We can use one of the knee segmentation models to segment a MedicalVolume mv
and model
weights
downloaded locally:
from dosma.models import IWOAIOAIUnet2DNormalized
# Reformat such that sagittal plane is last dimension.
mv = mv.reformat(("SI", "AP", "LR"))
# Do segmentation
model = IWOAIOAIUnet2DNormalized(input_shape=mv.shape[:2] + (1,), weights_path=weights)
masks = model.generate_mask(mv)
DOSMA supports parallelization for compute-heavy operations, like curve fitting and image registration. Image registration is supported thru the elastix/transformix libraries.
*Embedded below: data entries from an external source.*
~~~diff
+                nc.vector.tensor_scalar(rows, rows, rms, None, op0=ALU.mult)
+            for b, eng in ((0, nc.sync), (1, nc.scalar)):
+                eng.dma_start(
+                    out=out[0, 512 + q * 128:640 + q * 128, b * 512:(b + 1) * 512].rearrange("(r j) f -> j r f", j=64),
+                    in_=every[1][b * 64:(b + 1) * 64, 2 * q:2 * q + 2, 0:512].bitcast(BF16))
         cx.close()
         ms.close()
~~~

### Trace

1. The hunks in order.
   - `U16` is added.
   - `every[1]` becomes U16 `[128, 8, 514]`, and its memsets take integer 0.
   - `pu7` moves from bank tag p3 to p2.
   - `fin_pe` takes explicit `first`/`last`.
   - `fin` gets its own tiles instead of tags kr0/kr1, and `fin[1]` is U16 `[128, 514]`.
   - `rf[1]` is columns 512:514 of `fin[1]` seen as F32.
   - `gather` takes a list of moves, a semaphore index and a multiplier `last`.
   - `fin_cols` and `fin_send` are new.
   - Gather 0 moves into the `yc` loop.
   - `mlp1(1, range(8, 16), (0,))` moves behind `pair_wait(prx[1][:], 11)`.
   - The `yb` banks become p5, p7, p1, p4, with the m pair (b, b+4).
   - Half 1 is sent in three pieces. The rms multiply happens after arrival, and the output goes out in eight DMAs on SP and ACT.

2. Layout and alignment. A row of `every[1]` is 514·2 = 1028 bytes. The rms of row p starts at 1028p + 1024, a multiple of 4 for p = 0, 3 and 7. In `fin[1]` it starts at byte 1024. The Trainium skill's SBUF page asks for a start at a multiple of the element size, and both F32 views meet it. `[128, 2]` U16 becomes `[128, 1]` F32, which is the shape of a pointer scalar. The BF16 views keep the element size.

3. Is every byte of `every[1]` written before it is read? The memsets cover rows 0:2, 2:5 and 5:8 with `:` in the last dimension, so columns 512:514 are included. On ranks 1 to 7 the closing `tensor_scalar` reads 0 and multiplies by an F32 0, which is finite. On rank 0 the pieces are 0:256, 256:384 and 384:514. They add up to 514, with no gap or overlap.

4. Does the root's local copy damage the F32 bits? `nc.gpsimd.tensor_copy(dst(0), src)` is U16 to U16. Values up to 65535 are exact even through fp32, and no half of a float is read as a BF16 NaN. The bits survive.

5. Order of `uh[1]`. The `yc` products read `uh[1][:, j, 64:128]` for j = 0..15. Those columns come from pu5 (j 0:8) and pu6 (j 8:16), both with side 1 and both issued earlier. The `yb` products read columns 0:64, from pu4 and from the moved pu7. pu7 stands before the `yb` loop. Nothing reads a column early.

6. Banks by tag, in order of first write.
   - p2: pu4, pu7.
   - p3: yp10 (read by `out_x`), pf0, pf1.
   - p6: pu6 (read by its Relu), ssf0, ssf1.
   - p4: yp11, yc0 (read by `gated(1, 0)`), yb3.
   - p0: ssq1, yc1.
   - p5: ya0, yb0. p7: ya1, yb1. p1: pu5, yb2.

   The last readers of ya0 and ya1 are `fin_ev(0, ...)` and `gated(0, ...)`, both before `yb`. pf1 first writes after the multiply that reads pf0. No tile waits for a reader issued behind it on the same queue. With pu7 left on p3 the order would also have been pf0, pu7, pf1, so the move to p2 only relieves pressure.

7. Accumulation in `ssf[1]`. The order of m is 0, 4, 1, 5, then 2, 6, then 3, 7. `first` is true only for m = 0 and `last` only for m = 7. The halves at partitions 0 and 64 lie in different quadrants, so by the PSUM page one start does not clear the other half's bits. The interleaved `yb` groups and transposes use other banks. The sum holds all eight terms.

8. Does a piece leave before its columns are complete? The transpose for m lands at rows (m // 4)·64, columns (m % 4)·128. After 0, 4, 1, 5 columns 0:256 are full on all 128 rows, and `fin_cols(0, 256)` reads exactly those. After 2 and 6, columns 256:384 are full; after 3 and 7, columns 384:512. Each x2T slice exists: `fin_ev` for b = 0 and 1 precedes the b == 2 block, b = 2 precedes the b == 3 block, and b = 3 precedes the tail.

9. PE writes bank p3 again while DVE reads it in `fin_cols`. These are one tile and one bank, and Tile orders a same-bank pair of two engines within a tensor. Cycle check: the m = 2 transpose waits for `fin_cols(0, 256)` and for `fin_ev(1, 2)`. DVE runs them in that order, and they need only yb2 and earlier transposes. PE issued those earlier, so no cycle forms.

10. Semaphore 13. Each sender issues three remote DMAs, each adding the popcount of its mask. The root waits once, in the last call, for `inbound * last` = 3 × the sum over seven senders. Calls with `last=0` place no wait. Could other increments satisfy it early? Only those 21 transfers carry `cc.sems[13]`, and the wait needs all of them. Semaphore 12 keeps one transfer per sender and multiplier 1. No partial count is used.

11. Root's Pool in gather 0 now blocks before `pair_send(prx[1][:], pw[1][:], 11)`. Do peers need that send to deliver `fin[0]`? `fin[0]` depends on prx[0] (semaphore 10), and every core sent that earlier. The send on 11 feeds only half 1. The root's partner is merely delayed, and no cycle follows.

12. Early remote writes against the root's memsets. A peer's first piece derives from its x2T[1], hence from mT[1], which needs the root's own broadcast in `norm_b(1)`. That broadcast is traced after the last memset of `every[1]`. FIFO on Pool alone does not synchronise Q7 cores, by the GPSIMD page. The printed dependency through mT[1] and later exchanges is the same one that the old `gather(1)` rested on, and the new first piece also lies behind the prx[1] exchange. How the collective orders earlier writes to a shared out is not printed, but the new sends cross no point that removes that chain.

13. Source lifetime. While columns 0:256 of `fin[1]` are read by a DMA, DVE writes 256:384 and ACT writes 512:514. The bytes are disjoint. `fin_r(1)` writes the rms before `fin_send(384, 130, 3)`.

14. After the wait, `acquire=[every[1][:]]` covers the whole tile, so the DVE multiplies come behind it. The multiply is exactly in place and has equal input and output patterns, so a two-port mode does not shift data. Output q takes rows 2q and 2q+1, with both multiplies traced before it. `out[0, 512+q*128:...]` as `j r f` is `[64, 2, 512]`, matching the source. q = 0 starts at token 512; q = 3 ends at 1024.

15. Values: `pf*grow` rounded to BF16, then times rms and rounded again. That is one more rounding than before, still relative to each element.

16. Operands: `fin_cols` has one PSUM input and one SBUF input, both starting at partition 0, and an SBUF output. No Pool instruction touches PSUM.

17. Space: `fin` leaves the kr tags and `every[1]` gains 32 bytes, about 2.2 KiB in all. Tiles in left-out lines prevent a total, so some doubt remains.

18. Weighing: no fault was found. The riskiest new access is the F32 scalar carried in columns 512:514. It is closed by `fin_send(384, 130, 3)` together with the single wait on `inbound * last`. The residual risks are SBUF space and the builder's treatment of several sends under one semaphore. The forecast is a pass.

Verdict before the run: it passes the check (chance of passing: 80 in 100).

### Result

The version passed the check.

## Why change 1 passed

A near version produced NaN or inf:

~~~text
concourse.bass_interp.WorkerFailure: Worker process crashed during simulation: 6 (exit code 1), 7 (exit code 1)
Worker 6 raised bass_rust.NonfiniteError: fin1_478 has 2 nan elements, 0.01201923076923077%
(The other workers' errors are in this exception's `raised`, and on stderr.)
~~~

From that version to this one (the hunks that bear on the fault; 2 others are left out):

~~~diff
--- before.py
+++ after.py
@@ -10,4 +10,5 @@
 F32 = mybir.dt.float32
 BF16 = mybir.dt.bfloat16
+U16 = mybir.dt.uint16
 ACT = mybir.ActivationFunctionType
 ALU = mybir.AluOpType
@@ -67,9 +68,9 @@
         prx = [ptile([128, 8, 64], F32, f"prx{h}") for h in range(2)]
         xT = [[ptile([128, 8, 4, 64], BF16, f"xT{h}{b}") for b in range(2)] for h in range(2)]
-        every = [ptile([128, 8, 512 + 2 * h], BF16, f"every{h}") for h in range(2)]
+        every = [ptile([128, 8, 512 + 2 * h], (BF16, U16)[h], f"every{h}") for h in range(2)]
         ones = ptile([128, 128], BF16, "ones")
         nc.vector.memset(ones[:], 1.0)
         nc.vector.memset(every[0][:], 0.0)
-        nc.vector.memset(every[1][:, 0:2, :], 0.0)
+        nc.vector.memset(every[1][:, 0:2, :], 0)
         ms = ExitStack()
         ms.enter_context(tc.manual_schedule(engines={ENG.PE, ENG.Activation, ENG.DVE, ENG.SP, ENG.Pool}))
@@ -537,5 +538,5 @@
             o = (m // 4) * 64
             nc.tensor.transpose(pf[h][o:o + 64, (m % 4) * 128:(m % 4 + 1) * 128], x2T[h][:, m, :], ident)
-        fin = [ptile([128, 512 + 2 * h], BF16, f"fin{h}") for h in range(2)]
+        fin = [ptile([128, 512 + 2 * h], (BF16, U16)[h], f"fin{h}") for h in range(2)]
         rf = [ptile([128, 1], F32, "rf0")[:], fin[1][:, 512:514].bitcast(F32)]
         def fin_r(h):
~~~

For example we can use multiple workers to register volumes to a target, and use the registered outputs for per-voxel monoexponential fitting:
# Register images mvA, mvB, mvC to target image mv_tgt in parallel
_, (mvA_reg, mvB_reg, mvC_reg) = dosma.register(
mv_tgt,
moving=[mvA, mvB, mvC],
parameters="/path/to/elastix/registration/file",
num_workers=3,
return_volumes=True,
show_pbar=True,
)
# Perform monoexponential fitting.
def monoexponential(x, a, b):
return a * np.exp(b*x)
fitter = dosma.CurveFitter(
monoexponential,
num_workers=4,
p0={"a": 1.0, "b": -1/30},
)
popt, r2 = fitter.fit(x=[1, 2, 3, 4], [mv_tgt, mvA_reg, mvB_reg, mvC_reg])
a_fit, b_fit = popt[..., 0], popt[..., 1]
@inproceedings{desai2019dosma,
title={DOSMA: A deep-learning, open-source framework for musculoskeletal MRI analysis},
author={Desai, Arjun D and Barbieri, Marco and Mazzoli, Valentina and Rubin, Elka and Black, Marianne S and Watkins, Lauren E and Gold, Garry E and Hargreaves, Brian A and Chaudhari, Akshay S},
booktitle={Proc 27th Annual Meeting ISMRM, Montreal},
pages={1135},
year={2019}
}
In addition to DOSMA, please also consider citing the work that introduced the method used for analysis.